Principal investigator (ÚFAL): 
Project Manager (ÚFAL): 
Provider: 
Grant id: 
128122
Duration: 
2022-2024

The proposed project deals with compound words in Czech, Russian, German and English, aiming at constructing a deep learning model that will a) identify compounds from non-compounds and b) generate their base words without relying on dictionary data. Task a) will be referred to as compound identification, while task b) will be referred to as compound splitting. Being given a compound word such as ‘rybolov’ ("fishery") or ‘flowerpot’ the model will determine whether or not this word is a compound word and if so, find the parent words for that compound, in this case 'rybolov' -> ['ryba', 'lov'] and 'flowerpot' -> ['flower', 'pot']. The project’s priority will be to handle compounding like this for several languages at the same time, because: 1) compounding presumably shares patterns across these languages; 2) covering a number of languages with a single model is both computationally and practically convenient; 3) the model will be able to deal with the appearance of loanwords in its input data. Because the four languages are formed from one pair of Slavic languages and one pair of German languages, all four being Indo-European, it will be interesting to see how training the model on data from all four languages improves its overall performance.
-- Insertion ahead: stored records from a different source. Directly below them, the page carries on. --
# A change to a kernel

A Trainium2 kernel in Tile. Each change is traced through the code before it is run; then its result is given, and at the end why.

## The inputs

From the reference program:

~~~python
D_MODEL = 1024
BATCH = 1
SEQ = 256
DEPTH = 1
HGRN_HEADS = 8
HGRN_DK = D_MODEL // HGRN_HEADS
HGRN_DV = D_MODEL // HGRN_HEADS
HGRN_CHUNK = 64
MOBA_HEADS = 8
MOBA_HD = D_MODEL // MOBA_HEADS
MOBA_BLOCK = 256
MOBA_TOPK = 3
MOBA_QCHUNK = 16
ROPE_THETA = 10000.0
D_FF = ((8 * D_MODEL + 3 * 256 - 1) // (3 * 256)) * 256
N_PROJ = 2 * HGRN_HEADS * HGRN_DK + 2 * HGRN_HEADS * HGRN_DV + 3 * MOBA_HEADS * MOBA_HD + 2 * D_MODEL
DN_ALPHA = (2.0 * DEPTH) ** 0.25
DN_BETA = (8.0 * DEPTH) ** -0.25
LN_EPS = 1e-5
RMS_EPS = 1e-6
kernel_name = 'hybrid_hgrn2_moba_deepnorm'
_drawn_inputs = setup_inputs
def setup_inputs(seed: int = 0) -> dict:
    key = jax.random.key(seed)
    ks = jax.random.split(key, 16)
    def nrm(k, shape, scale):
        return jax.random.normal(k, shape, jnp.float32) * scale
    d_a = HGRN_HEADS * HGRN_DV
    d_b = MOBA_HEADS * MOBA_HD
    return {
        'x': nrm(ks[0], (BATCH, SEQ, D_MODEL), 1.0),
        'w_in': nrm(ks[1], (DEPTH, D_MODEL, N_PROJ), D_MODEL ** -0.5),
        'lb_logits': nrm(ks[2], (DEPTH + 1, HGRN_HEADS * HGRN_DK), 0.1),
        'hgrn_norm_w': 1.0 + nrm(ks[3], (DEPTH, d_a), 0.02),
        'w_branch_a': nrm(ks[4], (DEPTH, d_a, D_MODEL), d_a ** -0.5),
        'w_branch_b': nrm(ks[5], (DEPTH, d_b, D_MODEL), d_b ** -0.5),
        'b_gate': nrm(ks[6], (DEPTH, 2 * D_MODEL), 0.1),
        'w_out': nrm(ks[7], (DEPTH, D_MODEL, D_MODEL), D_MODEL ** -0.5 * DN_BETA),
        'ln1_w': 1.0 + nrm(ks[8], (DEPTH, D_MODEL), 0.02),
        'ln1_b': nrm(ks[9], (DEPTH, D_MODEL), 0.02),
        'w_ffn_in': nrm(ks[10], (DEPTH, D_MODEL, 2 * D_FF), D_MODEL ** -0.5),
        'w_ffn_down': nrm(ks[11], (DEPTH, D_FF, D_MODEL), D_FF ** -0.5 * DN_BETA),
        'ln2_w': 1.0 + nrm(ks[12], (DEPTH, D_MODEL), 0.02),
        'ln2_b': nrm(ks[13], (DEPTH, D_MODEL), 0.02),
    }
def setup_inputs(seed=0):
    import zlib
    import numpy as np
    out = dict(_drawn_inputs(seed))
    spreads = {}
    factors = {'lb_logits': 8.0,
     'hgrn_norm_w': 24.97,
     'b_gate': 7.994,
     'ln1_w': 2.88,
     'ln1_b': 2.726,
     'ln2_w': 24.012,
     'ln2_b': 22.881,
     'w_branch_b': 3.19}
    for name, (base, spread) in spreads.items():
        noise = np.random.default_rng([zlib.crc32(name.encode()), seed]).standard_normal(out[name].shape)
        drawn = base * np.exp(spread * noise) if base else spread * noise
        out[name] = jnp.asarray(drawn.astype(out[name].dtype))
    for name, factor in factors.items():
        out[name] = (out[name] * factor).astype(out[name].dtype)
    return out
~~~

We believe that this will be the case, because in all four languages, the overall patterning of bound and free morphemes into compound lexical units is similar. Furthermore, the model will be adapted into a Python package and distributed, which will transform it into a potentially useful natural language processing tool. It will then be possible to use it alongside tokenizers and lemmatizers to help automatically process and analyze ad-hoc coined compounds, which would otherwise be out-of-vocabulary.